The Perfect Swimmer

How do you create the perfect swimmer?
What is the perfect environment?

Every coach thinks they know. I’ve heard it a hundred times—standing at the edge of a pool, stopwatch in hand, watching a young prodigy slice through the water like it’s silk. Someone, another coach most likely, always says, “If I had that swimmer, I could make them swim like that too.”

And every time, I mutter under my breath: rubbish.

You can’t recreate the chemistry between a swimmer and a coach. You can’t duplicate every morning’s fatigue, every breakthrough, every mistake. You certainly can’t replicate the place.

Talent might be born, but greatness—true, hard, stubborn greatness—is grown in the space between two people who learn how to see each other clearly. And maybe, it might be the geographical place too.

Randy Bennett, for instance. He coached out of Victoria, British Columbia, and turned a 1500-meter distance swimmer named Ryan Cochrane into an Olympic medalist. I still remember Ryan as a pesky ten-year-old, always getting underfoot, he probably would have been tossed out of my own practices. Randy actually did throw him out once—he recalled the story at a coaching conference, but called him back, gave him an impossible set, something no kid should have been able to finish. Ryan did it anyway.

Randy saw something that day—something I probably would’ve missed. That’s the magic of coaching. The alchemy of timing, temperament, and sheer accident.

Even legends like Mark Spitz weren’t the kind of swimmer you’d want to coach. No work ethic. Cocky. Slacking through practices, alienating teammates. But Dr. James E. Counsilman, his college coach, saw through all that. He made the team accept him, quirks and all. That uncomfortable union birthed seven gold medals. Another impossible equation that worked with an oddball kid.

So no—the perfect swimmer doesn’t exist. Nor does the perfect coach. And don’t get me started on the facilities. People love to say, “If I had that pool, that program, those resources…” Rubbish again. Champions have been born in irrigation ditches. Some of the finest pools in the world have never seen a single fast swim. However…something happens in these strange situations, odd people, odd places, creating amazing results.

Once—there was something close to perfect. It was a tiny place: Ocean Falls, British Columbia and an unknown coach called George Gates.

A town of 3,200 people tucked between the sea and the mountains, a west coast of British Columbia fiord with no roads leading in or out. You could only reach it by boat or floatplane.

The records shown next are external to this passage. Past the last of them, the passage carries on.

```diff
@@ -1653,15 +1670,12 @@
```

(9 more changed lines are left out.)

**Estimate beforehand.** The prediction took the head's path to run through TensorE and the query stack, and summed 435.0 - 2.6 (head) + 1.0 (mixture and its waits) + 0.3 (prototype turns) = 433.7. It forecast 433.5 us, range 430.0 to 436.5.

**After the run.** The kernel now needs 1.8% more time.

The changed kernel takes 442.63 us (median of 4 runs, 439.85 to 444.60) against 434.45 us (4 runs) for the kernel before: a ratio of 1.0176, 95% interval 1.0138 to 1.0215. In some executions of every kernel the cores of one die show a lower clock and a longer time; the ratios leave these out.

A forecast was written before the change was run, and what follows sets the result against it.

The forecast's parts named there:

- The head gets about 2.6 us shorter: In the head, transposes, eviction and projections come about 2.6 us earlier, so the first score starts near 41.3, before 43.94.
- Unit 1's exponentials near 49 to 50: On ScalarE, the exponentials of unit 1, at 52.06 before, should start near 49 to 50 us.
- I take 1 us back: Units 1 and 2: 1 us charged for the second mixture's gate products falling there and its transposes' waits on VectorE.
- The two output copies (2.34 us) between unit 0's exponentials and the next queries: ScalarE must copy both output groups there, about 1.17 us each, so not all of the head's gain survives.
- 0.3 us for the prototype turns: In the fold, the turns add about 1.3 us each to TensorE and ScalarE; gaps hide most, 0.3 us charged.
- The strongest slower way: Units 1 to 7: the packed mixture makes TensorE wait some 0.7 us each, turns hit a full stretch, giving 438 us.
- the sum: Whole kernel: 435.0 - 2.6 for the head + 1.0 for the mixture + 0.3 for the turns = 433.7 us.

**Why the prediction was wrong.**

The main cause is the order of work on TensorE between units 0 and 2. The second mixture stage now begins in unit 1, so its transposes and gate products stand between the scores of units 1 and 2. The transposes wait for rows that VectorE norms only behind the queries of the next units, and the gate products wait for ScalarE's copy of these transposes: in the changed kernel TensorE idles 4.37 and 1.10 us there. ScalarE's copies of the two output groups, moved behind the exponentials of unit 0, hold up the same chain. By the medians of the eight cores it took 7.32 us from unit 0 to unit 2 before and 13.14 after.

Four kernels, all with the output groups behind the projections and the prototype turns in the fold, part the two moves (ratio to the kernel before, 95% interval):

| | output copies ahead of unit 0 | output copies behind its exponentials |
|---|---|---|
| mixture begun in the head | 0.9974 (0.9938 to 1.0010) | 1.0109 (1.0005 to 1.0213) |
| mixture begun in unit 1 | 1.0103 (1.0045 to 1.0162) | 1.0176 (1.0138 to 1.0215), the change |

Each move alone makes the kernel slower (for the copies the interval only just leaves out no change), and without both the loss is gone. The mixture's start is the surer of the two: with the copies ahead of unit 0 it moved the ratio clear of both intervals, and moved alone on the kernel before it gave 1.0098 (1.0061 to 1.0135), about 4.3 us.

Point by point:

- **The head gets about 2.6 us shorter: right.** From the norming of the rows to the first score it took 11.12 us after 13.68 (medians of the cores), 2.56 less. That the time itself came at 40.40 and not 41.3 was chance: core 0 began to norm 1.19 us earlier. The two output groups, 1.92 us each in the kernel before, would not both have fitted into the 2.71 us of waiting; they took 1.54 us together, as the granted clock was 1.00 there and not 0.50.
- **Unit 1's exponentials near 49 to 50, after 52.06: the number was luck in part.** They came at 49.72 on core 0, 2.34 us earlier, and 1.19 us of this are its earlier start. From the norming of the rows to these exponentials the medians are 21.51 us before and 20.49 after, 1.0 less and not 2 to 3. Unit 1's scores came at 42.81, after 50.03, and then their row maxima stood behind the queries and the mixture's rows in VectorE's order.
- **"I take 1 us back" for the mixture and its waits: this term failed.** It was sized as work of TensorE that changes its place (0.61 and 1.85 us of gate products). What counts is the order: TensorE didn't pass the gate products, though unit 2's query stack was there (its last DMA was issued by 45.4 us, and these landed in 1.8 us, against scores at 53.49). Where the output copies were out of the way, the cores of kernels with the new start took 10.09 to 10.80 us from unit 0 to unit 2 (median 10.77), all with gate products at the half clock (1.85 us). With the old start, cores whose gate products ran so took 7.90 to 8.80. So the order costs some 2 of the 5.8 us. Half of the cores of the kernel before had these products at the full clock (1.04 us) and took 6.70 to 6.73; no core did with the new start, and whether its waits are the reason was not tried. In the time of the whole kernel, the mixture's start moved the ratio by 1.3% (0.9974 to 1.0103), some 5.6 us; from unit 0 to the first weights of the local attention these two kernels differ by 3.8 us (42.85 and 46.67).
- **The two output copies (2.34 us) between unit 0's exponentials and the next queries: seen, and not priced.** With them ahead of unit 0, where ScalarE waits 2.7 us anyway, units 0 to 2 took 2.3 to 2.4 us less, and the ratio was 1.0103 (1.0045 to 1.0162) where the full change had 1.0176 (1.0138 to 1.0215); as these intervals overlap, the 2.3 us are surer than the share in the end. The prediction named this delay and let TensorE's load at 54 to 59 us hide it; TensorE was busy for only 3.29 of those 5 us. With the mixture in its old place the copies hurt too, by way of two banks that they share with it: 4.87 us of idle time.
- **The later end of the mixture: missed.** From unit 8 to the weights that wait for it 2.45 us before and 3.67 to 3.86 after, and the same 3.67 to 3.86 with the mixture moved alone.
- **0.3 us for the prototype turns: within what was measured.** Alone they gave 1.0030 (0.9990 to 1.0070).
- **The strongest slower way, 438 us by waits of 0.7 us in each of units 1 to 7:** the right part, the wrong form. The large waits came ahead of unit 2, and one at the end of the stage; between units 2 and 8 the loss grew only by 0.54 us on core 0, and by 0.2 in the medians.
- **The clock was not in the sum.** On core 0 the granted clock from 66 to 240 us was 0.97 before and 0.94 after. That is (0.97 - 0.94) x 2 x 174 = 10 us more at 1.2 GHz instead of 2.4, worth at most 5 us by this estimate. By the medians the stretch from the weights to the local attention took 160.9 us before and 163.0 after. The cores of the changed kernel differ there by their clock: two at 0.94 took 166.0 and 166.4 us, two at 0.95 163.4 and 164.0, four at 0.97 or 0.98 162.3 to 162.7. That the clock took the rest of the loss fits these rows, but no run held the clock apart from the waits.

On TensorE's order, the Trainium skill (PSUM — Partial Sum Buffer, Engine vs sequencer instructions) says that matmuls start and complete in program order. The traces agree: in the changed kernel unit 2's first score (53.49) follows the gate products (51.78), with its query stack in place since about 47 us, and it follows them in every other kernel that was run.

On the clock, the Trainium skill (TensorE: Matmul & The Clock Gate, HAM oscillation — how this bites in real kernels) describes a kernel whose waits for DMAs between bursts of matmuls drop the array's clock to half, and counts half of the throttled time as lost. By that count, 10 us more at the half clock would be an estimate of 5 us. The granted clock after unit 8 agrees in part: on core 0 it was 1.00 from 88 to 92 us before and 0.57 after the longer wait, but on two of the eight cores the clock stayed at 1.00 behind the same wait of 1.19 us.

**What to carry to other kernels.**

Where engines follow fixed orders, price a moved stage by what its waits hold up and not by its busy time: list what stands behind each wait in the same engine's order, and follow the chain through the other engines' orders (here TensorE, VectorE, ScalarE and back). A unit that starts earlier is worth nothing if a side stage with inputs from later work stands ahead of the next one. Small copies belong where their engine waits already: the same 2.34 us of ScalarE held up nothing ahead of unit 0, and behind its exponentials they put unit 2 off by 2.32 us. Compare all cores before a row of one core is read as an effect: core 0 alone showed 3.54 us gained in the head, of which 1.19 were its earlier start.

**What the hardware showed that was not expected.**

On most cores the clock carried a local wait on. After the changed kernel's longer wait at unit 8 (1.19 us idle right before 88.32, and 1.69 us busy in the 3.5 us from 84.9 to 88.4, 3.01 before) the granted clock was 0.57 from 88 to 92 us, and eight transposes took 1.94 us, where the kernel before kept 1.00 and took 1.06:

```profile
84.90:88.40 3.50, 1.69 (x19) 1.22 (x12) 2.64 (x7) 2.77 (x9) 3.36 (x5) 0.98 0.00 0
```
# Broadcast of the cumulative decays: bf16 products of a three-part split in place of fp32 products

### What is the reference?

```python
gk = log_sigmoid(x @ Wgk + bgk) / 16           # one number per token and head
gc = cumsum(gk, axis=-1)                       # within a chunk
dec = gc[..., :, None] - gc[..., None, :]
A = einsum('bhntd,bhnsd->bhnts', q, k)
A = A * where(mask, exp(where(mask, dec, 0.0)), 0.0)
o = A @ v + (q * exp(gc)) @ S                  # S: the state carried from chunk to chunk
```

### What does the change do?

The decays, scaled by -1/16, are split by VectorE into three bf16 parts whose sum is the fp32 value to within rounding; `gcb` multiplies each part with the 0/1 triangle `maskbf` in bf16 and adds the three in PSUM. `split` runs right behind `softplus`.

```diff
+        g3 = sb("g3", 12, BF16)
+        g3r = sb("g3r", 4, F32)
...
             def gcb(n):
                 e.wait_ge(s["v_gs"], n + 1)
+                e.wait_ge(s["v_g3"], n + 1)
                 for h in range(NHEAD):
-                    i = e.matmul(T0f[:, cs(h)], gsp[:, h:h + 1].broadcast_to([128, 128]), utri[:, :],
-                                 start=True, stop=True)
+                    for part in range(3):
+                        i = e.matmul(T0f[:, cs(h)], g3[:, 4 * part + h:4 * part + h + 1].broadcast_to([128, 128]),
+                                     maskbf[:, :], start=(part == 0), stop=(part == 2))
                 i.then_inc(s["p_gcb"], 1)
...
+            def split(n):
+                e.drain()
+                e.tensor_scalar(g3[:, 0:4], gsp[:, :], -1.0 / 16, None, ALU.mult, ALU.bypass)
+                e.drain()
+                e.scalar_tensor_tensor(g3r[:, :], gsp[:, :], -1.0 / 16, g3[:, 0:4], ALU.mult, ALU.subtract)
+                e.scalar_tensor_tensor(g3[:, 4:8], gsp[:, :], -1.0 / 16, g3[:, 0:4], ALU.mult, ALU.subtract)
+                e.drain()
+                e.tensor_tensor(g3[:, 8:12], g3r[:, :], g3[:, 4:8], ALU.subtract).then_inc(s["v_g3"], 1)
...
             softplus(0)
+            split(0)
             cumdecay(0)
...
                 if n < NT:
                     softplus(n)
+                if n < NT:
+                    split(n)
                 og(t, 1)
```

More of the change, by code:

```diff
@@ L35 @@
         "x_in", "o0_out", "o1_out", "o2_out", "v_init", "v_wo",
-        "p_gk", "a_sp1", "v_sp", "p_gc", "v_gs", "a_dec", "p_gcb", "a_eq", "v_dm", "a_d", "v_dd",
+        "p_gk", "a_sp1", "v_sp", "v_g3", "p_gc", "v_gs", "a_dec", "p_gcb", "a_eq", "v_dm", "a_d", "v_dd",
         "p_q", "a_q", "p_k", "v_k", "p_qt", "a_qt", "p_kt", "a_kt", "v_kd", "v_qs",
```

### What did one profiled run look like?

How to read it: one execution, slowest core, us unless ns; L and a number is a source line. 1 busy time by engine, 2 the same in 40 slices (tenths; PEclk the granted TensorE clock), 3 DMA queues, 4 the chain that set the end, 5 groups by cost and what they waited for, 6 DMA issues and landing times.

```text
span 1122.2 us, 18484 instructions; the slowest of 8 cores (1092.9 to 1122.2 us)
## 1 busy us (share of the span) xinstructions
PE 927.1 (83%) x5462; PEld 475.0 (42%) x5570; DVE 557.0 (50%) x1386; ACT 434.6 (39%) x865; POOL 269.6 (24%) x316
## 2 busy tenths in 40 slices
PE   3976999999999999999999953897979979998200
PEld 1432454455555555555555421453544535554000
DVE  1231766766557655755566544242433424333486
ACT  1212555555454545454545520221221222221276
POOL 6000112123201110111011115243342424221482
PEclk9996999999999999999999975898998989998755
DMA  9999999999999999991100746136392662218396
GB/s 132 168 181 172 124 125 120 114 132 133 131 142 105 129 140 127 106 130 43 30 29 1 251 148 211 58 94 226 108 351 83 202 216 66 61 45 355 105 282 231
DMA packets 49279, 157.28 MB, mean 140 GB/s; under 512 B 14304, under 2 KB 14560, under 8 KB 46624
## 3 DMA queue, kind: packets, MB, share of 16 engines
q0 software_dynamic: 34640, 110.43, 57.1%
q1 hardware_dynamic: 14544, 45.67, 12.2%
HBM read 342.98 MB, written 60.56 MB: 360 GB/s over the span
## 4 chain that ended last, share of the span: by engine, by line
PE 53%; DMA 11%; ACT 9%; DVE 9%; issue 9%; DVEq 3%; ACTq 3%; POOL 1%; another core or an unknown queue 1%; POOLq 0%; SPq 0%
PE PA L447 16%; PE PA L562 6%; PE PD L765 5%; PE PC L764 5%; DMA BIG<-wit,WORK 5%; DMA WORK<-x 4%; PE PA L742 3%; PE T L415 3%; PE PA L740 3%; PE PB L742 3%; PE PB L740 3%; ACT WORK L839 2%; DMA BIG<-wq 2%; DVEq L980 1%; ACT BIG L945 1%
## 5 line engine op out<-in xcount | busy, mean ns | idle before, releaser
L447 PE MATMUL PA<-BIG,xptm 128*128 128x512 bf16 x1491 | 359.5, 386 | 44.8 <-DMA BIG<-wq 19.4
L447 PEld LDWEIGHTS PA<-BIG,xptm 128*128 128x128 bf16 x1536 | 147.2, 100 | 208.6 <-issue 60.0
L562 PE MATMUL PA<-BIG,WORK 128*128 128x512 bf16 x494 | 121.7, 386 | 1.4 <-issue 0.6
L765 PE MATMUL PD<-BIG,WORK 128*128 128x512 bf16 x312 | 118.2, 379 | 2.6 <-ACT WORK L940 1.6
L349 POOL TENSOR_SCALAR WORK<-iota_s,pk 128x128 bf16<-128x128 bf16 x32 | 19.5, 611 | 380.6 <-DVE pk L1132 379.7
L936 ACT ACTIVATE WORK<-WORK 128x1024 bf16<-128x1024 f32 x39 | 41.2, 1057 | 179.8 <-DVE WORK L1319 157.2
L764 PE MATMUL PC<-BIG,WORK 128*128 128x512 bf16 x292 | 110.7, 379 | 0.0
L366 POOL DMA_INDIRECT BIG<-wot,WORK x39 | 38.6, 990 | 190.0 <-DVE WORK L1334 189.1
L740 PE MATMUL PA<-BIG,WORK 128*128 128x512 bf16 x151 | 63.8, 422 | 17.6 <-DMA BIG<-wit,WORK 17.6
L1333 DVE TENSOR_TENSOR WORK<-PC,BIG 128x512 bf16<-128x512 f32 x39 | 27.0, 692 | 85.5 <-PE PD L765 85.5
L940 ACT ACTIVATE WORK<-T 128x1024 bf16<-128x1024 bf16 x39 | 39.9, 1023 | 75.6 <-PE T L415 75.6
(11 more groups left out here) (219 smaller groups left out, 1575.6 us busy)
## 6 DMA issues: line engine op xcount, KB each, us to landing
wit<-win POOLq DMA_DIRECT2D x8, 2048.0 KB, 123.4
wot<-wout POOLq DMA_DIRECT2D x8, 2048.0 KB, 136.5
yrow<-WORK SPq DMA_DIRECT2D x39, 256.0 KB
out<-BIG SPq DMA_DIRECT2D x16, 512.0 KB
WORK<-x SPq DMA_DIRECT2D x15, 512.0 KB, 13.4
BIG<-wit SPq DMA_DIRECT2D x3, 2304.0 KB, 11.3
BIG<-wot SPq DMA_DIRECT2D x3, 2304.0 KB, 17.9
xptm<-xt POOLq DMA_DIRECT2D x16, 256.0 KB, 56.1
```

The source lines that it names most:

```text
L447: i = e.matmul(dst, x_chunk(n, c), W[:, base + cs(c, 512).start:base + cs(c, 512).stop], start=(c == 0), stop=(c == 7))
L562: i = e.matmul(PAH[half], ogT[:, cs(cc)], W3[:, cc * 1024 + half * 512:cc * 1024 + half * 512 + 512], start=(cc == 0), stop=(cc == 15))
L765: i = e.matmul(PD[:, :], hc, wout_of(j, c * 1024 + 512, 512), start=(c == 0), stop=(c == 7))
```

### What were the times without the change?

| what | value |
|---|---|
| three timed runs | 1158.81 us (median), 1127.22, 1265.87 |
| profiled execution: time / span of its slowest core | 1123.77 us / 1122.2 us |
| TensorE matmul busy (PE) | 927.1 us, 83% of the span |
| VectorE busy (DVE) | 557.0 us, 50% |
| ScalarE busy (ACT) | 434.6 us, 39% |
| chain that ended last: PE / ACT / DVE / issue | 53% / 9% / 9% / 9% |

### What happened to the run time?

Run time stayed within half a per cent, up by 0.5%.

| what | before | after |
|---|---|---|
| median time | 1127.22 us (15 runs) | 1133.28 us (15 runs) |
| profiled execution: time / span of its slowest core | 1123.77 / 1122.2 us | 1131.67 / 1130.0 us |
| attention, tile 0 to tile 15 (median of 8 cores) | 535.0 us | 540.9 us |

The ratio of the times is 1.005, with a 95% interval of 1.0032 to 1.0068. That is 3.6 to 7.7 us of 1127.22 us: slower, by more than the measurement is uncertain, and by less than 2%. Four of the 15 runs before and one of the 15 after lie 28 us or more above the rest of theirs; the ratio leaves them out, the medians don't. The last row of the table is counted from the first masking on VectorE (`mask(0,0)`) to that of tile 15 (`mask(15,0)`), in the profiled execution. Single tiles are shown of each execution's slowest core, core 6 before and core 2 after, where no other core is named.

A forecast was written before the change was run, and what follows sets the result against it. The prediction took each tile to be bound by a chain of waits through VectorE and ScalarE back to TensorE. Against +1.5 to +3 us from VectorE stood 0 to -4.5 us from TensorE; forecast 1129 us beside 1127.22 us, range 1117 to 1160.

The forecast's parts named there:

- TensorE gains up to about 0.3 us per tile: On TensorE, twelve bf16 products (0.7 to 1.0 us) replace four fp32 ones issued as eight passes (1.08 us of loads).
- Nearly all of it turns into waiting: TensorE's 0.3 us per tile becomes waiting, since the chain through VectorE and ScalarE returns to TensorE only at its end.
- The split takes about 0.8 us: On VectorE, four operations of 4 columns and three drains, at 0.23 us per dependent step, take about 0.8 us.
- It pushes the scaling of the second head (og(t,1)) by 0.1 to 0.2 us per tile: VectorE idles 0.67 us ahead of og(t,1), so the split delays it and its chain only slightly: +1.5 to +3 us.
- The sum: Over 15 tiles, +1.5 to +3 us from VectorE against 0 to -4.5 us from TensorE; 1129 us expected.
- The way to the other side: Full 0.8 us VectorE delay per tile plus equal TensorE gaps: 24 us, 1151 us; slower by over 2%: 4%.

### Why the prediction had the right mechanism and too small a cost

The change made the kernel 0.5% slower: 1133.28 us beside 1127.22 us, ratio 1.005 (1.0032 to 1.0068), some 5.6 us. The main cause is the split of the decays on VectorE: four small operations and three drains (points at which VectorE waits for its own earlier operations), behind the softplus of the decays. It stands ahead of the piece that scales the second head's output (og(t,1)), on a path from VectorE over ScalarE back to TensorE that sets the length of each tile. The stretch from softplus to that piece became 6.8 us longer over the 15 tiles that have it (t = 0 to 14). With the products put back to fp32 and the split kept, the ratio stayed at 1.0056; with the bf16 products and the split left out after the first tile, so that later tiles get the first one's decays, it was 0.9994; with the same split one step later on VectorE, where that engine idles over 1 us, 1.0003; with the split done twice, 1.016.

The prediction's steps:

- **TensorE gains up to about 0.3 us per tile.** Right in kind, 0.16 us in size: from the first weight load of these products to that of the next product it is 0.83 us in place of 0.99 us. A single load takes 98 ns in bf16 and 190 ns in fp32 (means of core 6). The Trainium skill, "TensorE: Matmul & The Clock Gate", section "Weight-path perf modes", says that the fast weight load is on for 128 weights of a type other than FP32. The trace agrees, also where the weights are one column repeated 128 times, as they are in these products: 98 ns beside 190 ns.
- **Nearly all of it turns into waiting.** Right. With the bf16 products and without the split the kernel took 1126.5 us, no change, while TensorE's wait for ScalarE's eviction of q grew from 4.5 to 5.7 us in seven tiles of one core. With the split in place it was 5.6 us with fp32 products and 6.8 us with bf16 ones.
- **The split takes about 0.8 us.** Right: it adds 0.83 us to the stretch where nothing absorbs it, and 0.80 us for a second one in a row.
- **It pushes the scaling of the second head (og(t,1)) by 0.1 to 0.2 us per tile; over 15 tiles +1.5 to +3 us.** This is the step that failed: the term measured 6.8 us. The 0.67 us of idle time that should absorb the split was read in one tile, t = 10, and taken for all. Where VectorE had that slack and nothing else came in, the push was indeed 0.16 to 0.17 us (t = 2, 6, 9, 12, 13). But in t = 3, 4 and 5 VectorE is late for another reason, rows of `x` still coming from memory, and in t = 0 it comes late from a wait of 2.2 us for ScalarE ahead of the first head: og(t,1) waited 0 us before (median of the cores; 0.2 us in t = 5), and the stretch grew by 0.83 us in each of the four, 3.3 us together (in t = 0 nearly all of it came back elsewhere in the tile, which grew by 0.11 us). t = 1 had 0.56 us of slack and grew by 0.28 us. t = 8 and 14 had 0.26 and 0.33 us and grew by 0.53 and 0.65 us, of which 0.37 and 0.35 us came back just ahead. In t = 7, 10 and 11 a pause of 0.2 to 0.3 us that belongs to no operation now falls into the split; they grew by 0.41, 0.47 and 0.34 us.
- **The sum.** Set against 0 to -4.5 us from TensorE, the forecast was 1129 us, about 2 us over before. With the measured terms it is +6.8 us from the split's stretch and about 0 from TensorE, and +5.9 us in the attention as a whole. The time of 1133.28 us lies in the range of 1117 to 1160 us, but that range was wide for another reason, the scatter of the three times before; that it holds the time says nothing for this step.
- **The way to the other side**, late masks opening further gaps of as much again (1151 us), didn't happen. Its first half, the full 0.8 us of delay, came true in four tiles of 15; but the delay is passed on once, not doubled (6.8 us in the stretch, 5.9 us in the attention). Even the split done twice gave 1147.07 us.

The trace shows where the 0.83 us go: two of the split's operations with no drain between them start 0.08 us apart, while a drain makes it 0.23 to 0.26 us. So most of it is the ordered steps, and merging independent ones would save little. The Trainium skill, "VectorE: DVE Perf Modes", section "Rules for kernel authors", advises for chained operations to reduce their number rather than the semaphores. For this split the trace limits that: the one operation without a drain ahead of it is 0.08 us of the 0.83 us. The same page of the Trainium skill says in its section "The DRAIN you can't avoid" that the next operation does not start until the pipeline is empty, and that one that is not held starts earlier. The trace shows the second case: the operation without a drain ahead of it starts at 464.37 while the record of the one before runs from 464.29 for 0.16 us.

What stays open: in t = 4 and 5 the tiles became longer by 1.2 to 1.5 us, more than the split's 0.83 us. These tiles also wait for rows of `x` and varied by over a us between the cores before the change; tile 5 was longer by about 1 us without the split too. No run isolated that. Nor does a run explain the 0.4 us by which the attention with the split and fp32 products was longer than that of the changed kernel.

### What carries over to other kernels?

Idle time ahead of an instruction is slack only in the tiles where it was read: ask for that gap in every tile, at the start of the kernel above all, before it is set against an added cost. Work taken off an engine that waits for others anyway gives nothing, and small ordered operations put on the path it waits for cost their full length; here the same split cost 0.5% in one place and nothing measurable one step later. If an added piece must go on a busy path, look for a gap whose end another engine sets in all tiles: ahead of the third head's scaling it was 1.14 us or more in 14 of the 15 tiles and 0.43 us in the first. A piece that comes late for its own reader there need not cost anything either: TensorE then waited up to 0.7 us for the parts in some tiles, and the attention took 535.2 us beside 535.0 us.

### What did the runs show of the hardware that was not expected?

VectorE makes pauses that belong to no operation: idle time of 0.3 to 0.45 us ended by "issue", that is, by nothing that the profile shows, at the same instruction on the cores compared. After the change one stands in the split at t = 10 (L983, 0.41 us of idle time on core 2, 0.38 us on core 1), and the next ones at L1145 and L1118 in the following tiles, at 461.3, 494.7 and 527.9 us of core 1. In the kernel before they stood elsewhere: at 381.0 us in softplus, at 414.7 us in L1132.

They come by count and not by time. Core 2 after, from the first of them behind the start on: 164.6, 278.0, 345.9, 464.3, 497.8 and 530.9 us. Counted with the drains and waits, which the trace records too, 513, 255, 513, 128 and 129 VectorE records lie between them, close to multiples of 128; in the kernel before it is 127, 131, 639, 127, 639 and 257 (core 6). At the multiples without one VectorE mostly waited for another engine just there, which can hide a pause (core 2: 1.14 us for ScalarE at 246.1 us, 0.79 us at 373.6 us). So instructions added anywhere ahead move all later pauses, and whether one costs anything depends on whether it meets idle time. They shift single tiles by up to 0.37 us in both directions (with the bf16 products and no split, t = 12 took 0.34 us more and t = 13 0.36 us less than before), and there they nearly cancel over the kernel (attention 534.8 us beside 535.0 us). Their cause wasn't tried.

The town was created and built for one purpose: to turn logs into paper. The one-company town was owned—the homes, the schools, the stores, the bowling alley, even the theater. A kind of planned paradise in the rain-soaked wilderness.

The geography was unique at that spot. Above the town was a large freshwater lake that spilled into the ocean in a waterfall. Using the natural contours of the escarpment, the paper mill created a hydroelectric dam for powering the mill. And millions of trees.

In that isolation, something strange happened. A boating accident prompted the company to build a pool and hire a coach. In short order, Coach George Gates of the tiny town of Ocean Falls, produced more international swimming medals than the rest of Canada combined.

Fifty-seven international medals. From a 20-yard pool.

Maybe it was the rain that kept everyone indoors. Maybe it was the sense of belonging, of every kid in town being funnelled through the same pool, coached by the same hands. Maybe it was the rhythm of mill life—work, eat, swim, sleep. Or maybe the town itself, built on routine and industry, was the perfect petri dish for discipline.

Whatever the chemistry that was there, a case can not be made that another coach could say; I could have done that. Who would in their right mind take that job?

Imagine it: no roads, no cars, but also no excuses. Everyone walked, everyone worked, everyone swam. A self-contained utopia of sweat and chlorine. Like an Orwellian experiment—but one that went right instead of wrong.

Today, Ocean Falls is nearly a ghost town. The mill is gone, the pool abandoned, the boats no longer stop there. But once upon a time, it was the best swimming town in the world, per capita. From that tiny place came not just Olympic swimmers, but the future President of the World Anti-Doping Agency and one step away from IOC President.

So maybe the perfect swimmer can be made but it won’t be a formula you’d expect.

Perhaps, once, the perfect world for swimming existed, and it was hidden in a tiny fiord, in the rain and cedar shadows of Ocean Falls, far up the coast of British Columbia, half way between the northern tip of Vancouver Island and the southern tip of Haida Gwaii islands. A young man called George Gates found it and created a swimmer’s haven.